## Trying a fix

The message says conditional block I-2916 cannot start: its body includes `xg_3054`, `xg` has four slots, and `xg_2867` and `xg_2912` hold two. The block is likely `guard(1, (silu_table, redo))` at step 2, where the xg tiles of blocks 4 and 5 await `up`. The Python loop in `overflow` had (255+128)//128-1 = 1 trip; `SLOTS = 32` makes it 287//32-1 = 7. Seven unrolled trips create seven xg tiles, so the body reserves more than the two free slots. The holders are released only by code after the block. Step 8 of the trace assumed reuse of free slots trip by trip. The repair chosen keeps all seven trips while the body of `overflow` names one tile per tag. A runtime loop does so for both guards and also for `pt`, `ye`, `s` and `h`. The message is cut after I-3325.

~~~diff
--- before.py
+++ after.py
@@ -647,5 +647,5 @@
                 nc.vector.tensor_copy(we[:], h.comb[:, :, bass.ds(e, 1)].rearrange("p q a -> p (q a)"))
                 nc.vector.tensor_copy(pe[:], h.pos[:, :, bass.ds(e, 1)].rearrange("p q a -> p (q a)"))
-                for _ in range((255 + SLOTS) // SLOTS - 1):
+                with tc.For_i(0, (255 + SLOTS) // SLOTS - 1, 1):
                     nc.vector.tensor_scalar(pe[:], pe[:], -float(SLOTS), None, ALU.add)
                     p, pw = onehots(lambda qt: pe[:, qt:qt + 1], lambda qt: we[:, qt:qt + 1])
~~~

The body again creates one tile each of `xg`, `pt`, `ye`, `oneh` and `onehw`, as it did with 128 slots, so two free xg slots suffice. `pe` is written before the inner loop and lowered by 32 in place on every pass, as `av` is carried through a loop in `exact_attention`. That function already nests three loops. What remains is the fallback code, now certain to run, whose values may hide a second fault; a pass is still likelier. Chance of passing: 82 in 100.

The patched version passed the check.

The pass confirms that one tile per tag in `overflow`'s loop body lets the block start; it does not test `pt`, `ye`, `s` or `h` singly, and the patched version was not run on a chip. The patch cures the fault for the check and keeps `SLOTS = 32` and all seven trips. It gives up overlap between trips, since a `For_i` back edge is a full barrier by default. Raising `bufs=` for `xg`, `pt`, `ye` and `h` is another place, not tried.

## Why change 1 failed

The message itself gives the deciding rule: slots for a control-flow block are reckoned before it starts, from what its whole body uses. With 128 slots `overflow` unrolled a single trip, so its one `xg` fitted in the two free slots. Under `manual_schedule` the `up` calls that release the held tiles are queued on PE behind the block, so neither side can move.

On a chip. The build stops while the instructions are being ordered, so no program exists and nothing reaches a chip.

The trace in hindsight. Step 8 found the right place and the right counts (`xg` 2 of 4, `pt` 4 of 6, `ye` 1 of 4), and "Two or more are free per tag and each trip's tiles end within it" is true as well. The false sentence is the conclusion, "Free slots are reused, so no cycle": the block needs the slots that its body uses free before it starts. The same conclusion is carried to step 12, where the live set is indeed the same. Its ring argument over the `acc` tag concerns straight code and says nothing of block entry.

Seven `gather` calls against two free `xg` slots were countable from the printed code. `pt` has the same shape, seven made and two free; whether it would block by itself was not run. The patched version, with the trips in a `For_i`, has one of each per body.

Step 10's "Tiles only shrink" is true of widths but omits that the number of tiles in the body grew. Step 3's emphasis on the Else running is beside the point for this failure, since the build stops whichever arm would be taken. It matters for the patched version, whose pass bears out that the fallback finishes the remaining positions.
........
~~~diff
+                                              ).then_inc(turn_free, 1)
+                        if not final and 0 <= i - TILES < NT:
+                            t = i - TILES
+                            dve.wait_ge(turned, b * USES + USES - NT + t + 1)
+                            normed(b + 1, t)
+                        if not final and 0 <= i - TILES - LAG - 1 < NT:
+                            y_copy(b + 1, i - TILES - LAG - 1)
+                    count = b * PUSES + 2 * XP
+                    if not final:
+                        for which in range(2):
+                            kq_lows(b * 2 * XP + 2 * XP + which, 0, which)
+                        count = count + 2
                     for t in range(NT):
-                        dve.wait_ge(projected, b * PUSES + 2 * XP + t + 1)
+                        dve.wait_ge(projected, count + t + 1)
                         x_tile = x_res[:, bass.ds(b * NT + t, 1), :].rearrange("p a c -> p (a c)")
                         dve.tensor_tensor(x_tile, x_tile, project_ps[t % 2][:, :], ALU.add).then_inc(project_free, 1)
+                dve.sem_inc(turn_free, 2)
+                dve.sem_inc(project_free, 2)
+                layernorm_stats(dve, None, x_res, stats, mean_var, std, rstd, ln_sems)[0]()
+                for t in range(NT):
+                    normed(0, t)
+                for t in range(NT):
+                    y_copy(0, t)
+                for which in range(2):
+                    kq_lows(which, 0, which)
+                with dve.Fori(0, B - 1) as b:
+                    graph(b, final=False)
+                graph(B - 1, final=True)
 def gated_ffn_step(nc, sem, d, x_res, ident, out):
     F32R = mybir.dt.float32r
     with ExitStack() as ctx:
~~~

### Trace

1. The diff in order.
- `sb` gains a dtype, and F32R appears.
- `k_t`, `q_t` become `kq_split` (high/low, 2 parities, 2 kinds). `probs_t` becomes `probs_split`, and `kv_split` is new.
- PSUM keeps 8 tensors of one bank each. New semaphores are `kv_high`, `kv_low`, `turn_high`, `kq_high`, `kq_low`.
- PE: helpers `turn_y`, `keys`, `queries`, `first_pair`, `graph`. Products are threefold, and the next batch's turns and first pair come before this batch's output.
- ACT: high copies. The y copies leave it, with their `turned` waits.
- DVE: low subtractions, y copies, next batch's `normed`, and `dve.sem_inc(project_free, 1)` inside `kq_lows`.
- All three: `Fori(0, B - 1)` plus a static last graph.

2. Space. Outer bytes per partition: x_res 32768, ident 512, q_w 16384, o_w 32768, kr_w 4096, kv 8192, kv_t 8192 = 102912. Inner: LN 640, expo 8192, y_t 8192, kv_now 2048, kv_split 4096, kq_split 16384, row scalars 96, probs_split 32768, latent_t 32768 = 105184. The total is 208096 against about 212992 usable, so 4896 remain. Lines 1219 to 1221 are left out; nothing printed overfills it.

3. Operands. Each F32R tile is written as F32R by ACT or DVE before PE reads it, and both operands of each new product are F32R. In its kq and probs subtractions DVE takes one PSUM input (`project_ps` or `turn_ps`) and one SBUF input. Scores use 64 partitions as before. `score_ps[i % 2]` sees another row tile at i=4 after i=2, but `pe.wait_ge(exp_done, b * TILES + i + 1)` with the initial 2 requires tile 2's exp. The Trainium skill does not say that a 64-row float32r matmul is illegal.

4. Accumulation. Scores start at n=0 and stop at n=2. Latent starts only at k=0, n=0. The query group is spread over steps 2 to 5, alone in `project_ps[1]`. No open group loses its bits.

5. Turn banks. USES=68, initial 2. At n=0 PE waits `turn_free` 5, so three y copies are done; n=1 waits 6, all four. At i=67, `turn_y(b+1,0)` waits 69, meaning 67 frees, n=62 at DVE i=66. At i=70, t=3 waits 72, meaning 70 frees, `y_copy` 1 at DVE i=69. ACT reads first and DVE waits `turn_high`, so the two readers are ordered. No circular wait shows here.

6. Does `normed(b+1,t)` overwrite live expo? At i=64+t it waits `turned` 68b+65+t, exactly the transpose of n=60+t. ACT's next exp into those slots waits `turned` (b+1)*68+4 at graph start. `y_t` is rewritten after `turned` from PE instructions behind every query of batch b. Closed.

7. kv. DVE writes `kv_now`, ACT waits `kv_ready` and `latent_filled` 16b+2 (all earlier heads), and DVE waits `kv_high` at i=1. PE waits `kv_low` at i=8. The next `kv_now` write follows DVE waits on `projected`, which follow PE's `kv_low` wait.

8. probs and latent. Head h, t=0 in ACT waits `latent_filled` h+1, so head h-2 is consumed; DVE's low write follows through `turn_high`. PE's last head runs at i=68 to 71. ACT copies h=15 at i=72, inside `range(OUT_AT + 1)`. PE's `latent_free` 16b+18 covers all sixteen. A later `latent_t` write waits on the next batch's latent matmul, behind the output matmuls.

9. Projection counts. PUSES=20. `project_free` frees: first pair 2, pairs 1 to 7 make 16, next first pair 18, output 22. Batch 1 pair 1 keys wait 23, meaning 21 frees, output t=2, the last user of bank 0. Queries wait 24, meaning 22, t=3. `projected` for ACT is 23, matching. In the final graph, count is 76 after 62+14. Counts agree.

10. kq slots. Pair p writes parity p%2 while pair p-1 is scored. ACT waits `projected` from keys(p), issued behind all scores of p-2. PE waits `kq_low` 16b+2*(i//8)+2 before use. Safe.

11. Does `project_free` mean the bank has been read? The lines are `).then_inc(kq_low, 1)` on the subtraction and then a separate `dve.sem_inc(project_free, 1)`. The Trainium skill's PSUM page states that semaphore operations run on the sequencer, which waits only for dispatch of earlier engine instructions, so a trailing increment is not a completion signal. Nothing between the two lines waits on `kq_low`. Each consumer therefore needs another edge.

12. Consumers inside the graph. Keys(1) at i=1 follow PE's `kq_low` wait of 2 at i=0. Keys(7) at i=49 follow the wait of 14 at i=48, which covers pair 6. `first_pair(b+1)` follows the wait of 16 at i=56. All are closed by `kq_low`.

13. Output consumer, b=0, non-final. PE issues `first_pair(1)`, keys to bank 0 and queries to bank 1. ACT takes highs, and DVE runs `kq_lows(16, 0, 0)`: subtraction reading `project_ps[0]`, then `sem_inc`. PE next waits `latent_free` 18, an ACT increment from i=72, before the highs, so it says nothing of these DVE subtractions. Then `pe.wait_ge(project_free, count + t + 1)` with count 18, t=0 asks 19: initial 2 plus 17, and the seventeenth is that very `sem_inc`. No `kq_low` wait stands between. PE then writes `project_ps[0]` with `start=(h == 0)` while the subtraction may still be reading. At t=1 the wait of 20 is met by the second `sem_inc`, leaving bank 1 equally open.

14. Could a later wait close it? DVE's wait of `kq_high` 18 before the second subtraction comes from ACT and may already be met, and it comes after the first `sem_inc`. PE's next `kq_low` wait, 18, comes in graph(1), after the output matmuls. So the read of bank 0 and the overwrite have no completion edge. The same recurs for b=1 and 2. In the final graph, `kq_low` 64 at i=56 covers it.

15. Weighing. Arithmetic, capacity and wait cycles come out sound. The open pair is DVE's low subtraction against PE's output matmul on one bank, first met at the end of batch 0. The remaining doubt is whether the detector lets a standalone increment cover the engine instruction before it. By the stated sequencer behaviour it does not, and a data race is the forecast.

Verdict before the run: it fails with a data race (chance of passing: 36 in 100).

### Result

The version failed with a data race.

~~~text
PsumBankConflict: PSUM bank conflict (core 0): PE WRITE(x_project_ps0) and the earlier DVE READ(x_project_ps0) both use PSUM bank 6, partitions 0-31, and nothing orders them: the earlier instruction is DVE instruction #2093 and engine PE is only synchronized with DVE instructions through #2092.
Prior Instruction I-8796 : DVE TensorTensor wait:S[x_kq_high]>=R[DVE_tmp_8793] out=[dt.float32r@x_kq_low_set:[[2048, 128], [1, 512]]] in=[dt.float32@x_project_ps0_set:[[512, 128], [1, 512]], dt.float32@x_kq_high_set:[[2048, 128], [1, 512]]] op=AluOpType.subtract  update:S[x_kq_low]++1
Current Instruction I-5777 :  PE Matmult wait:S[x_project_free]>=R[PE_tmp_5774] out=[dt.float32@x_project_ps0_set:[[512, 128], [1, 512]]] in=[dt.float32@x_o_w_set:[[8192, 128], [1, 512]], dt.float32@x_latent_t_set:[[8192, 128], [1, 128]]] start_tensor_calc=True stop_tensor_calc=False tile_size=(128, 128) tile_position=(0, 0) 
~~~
........
In the listing above, find the line containing "14. Could a" and the line containing "PsumBankConflict: PSUM bank", then repeat those two lines and everything between them exactly.

14. Could a later wait close it? DVE's wait of `kq_high` 18 before the second subtraction comes from ACT and may already be met, and it comes after the first `sem_inc`. PE's next `kq_low` wait, 18, comes in graph(1), after the output matmuls. So the read of bank 0 and the overwrite have no completion edge. The same recurs for b=1 and 2. In the final graph, `kq_low` 64 at i=56 covers it.

15. Weighing. Arithmetic, capacity and wait cycles come out sound. The open pair is DVE's low subtraction against PE's output matmul on one bank, first met at the end of batch 0. The remaining doubt is whether the detector lets a standalone increment cover the engine instruction before it. By the stated sequencer behaviour it does not, and a data race is the forecast.

Verdict before the run: it fails with a data race (chance of passing: 36 in 100).

### Result

The version failed with a data race.

~~~text
PsumBankConflict: PSUM bank conflict (core 0): PE WRITE(x_project_ps0) and the earlier DVE READ(x_project_ps0) both use PSUM bank 6, partitions 0-31, and nothing orders them: the earlier instruction is DVE instruction #2093 and engine PE is only synchronized with DVE instructions through #2092.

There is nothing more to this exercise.